==== INPUT DATA

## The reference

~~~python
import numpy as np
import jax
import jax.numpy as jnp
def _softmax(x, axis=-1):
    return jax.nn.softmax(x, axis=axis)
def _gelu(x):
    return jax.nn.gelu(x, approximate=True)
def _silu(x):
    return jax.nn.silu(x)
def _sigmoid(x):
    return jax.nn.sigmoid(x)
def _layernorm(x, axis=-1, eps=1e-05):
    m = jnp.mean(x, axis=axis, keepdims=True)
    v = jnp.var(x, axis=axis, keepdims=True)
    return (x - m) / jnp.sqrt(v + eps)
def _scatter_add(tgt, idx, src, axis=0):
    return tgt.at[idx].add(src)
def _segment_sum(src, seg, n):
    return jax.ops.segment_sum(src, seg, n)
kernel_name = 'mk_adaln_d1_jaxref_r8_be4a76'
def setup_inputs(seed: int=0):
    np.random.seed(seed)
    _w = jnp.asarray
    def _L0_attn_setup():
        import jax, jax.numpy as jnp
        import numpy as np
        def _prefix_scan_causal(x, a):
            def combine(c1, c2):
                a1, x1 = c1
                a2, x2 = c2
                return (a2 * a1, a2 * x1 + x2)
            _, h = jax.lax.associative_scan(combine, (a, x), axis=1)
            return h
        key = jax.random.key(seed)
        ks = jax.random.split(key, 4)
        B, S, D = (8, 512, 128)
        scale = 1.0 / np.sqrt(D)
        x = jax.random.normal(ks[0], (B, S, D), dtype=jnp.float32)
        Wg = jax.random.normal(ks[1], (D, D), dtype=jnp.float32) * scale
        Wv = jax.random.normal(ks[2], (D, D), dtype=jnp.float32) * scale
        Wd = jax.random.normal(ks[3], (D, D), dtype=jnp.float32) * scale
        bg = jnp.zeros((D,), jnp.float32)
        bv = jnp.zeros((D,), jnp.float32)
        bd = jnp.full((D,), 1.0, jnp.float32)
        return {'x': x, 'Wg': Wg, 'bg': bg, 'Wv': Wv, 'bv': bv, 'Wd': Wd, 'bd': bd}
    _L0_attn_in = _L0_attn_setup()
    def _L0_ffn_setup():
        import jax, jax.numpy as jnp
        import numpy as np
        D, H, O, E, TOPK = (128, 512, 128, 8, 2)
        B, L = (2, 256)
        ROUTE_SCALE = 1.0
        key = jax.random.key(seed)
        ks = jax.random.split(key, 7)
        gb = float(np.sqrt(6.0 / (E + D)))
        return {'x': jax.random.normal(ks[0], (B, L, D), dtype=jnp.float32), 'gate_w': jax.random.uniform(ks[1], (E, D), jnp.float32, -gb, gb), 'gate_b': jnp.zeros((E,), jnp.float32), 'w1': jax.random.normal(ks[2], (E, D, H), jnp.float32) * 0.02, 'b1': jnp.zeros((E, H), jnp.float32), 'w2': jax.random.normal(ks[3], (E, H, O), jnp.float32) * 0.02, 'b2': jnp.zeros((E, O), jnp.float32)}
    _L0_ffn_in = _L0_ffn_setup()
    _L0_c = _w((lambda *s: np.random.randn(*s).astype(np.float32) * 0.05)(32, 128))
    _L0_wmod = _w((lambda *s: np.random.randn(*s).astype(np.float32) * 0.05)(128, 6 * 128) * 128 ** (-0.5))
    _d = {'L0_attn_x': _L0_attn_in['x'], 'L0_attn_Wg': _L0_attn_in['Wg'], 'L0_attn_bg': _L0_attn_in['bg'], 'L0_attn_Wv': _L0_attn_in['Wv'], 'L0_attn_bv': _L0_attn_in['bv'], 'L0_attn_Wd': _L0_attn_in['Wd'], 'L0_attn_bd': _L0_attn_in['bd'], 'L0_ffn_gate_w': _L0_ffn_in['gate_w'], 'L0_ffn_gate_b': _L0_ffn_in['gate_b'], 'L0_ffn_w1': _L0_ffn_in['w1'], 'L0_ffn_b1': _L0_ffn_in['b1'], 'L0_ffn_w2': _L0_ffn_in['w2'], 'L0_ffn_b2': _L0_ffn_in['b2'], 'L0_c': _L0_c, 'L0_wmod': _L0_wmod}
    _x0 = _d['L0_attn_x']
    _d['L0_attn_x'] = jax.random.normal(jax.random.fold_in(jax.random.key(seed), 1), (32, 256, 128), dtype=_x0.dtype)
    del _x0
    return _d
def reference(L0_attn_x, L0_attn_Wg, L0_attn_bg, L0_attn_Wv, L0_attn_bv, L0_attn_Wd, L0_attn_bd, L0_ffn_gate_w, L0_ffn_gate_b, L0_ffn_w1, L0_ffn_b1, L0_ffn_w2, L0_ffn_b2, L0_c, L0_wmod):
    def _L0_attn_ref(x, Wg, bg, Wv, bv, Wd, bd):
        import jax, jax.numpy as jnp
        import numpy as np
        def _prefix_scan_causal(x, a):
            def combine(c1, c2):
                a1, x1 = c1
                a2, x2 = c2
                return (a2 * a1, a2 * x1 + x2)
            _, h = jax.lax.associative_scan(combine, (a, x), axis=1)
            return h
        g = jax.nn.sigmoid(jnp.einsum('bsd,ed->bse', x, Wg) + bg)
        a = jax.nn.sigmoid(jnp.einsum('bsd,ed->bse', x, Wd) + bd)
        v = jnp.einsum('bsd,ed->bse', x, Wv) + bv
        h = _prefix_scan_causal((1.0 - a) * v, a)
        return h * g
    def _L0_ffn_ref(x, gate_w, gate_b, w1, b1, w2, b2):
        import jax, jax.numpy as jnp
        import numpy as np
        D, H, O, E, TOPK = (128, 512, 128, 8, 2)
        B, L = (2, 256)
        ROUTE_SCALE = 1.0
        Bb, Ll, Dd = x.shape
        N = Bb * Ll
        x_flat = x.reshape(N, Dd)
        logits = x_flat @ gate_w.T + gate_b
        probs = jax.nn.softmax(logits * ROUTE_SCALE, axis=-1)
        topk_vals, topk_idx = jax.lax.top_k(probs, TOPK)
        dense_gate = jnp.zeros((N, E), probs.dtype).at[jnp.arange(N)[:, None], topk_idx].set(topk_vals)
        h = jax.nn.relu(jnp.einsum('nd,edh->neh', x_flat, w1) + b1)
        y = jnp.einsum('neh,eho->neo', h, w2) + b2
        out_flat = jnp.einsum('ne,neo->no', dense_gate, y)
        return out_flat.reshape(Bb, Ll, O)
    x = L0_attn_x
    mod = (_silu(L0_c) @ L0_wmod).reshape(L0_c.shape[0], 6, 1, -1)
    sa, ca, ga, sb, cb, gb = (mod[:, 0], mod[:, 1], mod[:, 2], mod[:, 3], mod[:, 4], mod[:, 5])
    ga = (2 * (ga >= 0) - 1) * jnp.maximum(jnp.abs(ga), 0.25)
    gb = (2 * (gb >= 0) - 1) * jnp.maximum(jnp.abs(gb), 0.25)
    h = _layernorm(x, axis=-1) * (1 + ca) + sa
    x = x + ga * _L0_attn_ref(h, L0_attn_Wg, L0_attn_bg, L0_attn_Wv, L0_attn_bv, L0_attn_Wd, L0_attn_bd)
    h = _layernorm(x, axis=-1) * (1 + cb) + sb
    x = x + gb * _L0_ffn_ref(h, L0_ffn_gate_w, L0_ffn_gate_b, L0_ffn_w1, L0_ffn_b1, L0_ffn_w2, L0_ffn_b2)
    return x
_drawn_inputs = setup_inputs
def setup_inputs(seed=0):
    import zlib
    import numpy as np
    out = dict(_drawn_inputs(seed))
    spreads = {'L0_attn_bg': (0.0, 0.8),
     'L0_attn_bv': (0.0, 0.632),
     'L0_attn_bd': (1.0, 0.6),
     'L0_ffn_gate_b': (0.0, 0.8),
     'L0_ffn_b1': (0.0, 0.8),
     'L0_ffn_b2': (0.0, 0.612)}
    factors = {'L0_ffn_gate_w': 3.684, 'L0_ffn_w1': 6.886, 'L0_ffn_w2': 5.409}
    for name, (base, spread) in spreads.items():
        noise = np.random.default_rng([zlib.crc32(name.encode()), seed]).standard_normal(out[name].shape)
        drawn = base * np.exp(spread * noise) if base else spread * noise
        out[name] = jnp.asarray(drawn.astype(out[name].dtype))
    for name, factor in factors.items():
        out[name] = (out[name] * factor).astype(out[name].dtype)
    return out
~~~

========

• EXERCISE PROMPT: Copy out each line of the entries above that holds "lambda".

• EXPECTED ANSWER:
    _L0_c = _w((lambda *s: np.random.randn(*s).astype(np.float32) * 0.05)(32, 128))
    _L0_wmod = _w((lambda *s: np.random.randn(*s).astype(np.float32) * 0.05)(128, 6 * 128) * 128 ** (-0.5))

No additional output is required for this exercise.